(Dataset entries)

Segment Open

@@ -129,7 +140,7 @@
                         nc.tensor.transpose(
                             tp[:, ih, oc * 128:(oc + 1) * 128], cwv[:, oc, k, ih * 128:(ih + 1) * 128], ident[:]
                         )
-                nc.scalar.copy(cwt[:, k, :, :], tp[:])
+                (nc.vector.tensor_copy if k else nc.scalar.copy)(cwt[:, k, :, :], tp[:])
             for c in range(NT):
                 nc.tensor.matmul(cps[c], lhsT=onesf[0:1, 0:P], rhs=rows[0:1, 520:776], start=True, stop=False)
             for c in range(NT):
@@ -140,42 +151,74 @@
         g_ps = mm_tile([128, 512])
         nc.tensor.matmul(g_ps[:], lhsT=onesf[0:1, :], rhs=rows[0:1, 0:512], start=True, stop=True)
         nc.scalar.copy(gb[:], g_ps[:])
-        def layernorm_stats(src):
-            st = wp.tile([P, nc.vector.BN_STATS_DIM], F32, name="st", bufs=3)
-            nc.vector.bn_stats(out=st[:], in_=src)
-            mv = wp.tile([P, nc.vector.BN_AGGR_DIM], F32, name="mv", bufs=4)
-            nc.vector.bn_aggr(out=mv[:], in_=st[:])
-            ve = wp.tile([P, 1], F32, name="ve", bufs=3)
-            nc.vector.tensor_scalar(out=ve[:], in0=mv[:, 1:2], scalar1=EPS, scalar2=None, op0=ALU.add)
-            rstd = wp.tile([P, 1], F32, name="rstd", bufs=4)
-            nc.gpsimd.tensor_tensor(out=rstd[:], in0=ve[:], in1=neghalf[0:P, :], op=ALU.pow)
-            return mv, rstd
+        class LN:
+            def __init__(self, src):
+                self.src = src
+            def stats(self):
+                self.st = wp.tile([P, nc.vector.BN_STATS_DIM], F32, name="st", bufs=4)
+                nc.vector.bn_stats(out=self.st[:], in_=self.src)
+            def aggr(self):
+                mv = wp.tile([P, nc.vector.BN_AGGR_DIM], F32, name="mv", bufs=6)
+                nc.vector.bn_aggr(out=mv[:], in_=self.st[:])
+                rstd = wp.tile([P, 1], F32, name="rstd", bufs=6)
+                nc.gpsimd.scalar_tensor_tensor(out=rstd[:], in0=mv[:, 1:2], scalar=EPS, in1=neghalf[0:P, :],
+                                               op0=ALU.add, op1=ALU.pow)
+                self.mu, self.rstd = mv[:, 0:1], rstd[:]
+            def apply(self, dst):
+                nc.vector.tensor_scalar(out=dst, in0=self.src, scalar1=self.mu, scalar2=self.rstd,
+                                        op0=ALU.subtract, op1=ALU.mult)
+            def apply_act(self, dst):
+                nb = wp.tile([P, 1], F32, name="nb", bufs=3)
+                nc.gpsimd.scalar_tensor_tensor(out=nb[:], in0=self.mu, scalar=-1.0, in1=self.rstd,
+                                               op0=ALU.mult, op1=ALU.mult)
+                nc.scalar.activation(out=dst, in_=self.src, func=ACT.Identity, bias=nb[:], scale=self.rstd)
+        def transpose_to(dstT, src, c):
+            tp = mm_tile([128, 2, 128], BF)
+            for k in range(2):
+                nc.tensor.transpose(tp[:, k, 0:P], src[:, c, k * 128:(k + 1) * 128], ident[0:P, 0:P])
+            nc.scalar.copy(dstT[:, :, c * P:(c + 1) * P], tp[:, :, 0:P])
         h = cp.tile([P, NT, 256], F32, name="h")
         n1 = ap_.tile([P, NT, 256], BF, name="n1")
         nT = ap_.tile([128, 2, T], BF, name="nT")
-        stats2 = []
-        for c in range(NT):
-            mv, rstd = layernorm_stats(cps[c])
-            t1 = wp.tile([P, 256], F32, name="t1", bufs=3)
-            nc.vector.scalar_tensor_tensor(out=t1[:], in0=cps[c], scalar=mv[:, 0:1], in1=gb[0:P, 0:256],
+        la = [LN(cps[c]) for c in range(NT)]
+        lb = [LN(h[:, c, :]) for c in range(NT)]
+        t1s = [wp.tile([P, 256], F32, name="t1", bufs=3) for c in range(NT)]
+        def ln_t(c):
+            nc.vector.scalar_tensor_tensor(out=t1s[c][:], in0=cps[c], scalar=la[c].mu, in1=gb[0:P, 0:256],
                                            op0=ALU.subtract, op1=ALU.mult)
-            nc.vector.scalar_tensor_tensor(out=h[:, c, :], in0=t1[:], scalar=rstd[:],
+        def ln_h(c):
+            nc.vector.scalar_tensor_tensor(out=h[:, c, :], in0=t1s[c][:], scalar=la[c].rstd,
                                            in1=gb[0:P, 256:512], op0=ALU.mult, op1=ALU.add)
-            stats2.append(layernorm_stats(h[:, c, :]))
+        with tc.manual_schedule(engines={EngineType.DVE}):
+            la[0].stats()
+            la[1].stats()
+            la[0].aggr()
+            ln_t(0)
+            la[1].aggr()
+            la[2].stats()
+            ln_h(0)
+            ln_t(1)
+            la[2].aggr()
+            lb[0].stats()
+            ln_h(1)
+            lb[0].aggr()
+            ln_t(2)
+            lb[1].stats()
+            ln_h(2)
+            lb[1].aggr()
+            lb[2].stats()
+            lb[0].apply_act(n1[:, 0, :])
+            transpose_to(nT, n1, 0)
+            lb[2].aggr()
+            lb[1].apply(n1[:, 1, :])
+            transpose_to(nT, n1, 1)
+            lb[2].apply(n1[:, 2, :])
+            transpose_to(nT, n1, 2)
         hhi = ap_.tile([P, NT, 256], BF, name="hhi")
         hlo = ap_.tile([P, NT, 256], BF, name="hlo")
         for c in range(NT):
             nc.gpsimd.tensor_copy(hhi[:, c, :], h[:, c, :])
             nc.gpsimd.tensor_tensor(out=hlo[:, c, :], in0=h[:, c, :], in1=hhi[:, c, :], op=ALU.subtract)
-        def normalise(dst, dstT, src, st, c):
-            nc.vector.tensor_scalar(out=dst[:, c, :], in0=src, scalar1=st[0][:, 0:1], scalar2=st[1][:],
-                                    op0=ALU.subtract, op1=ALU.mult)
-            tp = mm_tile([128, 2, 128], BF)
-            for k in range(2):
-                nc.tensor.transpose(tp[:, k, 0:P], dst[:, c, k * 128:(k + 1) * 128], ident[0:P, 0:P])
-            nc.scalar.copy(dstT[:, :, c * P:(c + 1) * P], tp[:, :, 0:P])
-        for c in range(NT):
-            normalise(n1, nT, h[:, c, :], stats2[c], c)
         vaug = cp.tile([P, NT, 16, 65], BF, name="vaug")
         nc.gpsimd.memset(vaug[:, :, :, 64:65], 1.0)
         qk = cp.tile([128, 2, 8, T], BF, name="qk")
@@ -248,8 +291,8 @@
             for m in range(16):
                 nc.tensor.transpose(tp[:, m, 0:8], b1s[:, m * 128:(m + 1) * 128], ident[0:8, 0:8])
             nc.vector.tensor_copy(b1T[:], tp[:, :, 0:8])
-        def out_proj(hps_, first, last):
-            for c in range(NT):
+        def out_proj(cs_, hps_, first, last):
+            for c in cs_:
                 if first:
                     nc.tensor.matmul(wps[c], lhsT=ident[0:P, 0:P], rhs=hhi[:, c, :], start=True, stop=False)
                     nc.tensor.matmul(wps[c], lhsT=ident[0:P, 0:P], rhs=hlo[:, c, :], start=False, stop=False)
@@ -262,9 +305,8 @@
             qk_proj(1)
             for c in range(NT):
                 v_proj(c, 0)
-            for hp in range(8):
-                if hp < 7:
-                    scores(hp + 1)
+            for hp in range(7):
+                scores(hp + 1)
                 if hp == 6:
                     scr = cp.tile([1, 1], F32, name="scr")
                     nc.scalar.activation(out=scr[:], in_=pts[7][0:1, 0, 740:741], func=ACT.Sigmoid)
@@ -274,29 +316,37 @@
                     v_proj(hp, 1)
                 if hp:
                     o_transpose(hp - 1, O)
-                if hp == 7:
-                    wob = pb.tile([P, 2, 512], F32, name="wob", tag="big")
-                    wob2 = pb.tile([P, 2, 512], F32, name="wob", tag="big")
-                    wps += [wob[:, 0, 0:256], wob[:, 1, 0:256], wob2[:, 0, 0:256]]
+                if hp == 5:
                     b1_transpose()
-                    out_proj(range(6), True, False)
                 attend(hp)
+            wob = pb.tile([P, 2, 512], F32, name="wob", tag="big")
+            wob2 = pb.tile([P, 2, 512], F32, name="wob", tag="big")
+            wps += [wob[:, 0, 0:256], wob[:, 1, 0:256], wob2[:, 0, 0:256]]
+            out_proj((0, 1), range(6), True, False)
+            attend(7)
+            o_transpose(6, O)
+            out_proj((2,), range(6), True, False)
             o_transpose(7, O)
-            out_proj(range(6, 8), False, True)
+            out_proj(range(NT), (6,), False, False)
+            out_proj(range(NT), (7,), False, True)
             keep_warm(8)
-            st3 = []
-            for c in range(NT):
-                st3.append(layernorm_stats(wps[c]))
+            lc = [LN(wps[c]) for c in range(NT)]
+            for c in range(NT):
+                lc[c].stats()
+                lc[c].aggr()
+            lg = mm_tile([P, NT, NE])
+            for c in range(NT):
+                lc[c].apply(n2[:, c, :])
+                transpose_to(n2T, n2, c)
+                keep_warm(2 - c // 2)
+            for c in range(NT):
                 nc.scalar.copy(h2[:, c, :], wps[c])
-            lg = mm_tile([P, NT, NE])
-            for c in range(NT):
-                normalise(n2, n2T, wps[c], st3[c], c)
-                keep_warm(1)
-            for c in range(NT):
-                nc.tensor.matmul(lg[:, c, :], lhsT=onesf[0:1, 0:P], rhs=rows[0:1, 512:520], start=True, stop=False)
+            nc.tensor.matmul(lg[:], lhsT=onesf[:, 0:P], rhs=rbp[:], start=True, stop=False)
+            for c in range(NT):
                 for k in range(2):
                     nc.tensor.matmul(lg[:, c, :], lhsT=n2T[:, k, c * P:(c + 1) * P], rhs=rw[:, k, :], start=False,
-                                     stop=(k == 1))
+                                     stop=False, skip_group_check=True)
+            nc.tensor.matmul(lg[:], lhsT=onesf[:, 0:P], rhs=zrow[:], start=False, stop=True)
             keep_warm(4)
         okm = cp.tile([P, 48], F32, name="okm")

Segment Closed

ASSIGNED TASK: The answer is a portion of the data. Write out exactly the line with "8), False, True)" and all lines after it.

THE COMPLETED TASK:
-            out_proj(range(6, 8), False, True)
+            out_proj(range(NT), (6,), False, False)
+            out_proj(range(NT), (7,), False, True)
             keep_warm(8)
-            st3 = []
-            for c in range(NT):
-                st3.append(layernorm_stats(wps[c]))
+            lc = [LN(wps[c]) for c in range(NT)]
+            for c in range(NT):
+                lc[c].stats()
+                lc[c].aggr()
+            lg = mm_tile([P, NT, NE])
+            for c in range(NT):
+                lc[c].apply(n2[:, c, :])
+                transpose_to(n2T, n2, c)
+                keep_warm(2 - c // 2)
+            for c in range(NT):
                 nc.scalar.copy(h2[:, c, :], wps[c])
-            lg = mm_tile([P, NT, NE])
-            for c in range(NT):
-                normalise(n2, n2T, wps[c], st3[c], c)
-                keep_warm(1)
-            for c in range(NT):
-                nc.tensor.matmul(lg[:, c, :], lhsT=onesf[0:1, 0:P], rhs=rows[0:1, 512:520], start=True, stop=False)
+            nc.tensor.matmul(lg[:], lhsT=onesf[:, 0:P], rhs=rbp[:], start=True, stop=False)
+            for c in range(NT):
                 for k in range(2):
                     nc.tensor.matmul(lg[:, c, :], lhsT=n2T[:, k, c * P:(c + 1) * P], rhs=rw[:, k, :], start=False,
-                                     stop=(k == 1))
+                                     stop=False, skip_group_check=True)
+            nc.tensor.matmul(lg[:], lhsT=onesf[:, 0:P], rhs=zrow[:], start=False, stop=True)
             keep_warm(4)
         okm = cp.tile([P, 48], F32, name="okm")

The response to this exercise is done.